O motorista que sinaliza pode responder à pergunta “Por que ergueu o seu braço no momento em que ergueu?” e a partir da resposta descobrimos que evento causou a ação. Mas pode um agente responder sempre responder a tal pergunta? Às vezes a resposta mencionará um evento mental que não dá uma razão: “Finalmente me decidi”. Entretanto, parece também haver casos de ação intencional onde não podemos de modo algum explicar por que agimos quando agimos. Em tais casos, a explicação em termos de razões primárias é paralela à explicação da queda da ponte por um defeito estrutural: ignoramos o evento ou seqüência de eventos que levou à (causou a) queda, mas estamos certos de que houve um tal evento ou seqüência de eventos.

B. De acordo com Melden, uma causa deve ser “logicamente distinta do suposto efeito” (Melden, 1961, p. 52); mas uma razão para uma ação não é logicamente distinta da ação; portanto, as razões não são as causas das ações.6

Uma forma possível desse argumento já foi sugerida.
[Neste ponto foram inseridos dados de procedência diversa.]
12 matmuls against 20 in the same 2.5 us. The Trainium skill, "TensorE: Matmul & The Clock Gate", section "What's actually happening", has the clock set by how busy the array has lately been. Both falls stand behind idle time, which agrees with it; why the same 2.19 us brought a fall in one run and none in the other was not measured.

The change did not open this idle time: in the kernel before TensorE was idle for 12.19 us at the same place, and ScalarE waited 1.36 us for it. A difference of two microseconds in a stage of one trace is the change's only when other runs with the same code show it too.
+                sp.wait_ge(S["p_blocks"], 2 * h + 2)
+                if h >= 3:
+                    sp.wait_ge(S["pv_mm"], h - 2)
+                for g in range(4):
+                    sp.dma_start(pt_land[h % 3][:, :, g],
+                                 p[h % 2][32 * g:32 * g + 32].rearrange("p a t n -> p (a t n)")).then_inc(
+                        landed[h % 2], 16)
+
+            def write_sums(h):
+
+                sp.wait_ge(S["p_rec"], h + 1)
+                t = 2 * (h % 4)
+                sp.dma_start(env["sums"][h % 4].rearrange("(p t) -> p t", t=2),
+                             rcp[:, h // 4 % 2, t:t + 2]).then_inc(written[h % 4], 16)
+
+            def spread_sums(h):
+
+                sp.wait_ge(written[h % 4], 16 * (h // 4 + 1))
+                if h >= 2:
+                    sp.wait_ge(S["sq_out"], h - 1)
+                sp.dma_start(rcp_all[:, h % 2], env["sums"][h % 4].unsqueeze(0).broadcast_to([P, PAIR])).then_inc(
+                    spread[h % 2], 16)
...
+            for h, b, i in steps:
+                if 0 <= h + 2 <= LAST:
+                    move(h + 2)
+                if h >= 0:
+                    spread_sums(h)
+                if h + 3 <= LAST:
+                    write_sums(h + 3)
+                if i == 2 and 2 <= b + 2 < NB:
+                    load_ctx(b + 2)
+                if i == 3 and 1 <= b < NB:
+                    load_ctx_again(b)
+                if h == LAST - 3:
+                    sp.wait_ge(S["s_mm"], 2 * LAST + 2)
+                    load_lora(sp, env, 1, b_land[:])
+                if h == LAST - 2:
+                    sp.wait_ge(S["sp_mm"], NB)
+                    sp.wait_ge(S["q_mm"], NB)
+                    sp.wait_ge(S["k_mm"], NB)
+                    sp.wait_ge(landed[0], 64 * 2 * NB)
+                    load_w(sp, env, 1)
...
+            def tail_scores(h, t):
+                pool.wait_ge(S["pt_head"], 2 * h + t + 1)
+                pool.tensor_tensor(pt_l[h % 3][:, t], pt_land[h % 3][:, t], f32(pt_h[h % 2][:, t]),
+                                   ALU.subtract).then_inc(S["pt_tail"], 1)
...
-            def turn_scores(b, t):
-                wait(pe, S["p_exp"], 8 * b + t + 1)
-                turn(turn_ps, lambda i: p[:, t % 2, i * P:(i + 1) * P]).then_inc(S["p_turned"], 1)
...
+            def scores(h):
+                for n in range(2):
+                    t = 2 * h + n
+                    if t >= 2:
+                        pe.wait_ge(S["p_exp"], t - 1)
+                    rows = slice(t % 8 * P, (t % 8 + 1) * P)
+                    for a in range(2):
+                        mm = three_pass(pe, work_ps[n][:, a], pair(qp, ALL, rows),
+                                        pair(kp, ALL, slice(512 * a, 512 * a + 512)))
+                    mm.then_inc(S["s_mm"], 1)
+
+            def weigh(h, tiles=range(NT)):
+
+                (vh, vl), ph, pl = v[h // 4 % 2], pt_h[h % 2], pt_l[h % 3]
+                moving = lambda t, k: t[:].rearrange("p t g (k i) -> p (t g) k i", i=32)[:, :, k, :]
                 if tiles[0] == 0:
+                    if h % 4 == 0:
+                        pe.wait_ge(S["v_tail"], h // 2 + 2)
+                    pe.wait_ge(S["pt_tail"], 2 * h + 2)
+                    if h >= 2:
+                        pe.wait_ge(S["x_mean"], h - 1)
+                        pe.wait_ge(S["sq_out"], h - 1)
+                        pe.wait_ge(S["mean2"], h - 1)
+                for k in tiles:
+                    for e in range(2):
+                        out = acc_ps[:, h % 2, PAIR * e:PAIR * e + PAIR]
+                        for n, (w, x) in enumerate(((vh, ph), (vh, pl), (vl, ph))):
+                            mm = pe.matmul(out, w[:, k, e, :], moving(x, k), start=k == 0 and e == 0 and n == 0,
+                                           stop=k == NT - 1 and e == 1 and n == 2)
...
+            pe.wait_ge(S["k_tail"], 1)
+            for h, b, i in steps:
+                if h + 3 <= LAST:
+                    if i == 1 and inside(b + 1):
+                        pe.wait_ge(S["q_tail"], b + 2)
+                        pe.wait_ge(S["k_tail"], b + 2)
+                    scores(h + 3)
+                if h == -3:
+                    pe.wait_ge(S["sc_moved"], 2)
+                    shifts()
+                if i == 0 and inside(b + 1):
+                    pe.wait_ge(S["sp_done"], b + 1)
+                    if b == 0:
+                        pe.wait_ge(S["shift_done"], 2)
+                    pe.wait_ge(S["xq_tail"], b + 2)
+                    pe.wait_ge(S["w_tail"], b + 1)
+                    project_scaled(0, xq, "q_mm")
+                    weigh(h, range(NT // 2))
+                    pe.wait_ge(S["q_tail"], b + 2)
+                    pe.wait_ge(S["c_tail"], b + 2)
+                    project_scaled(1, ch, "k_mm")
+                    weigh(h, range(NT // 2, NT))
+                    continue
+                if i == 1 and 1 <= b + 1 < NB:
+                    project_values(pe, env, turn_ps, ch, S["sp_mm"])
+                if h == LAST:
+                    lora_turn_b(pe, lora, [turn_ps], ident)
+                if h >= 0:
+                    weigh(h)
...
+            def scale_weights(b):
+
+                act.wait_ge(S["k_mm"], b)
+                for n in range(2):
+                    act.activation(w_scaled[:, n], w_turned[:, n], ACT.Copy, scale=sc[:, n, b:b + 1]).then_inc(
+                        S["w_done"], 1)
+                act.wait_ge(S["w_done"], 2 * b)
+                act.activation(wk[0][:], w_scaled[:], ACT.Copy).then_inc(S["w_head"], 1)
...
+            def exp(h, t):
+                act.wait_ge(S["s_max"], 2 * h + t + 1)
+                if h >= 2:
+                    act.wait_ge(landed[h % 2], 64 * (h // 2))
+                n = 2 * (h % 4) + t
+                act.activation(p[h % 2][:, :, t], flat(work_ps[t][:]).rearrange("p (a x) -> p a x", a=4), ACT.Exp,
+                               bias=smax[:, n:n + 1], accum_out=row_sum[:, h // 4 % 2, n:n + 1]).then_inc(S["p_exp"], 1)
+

Uma vez que uma razão torna uma ação inteligível ao redescrevê-la, não temos dois eventos, mas apenas um sob diferentes descrições. As relações causais, contudo, exigem eventos distintos.

Alguém poderia ficar tentado pelo erro de pensar que o meu ligar o interruptor causou meu acender a luz (de fato causou o acendimento da luz). Mas não se segue que é um erro tomar “A minha razão para ligar o interruptor foi que quis acender a luz” como algo que implica, em parte, “Liguei o interruptor, e esta ação pode ainda ser descrita como tendo sido causada pelo meu querer acender a luz”. Descrever um evento em termos da sua causa não é confundir o evento com sua causa, nem a explicação por redescrição exclui explicação causal.

O exemplo serve também para refutar a afirmação de que não podemos descrever a ação sem usar palavras que a liguem à suposta causa. Aqui a ação deve ser explicada sob a descrição: “o meu ligar o interruptor”, e a suposta causa é “o meu querer acender a luz”. Que relação lógica relevante se supõe haver entre essas expressões? Parece mais plausível insistir numa ligação lógica entre “o meu acender a luz” e “o meu querer acender a luz”, mas mesmo aqui descobrimos, quando inspecionamos, que a ligação é gramatical em vez de lógica.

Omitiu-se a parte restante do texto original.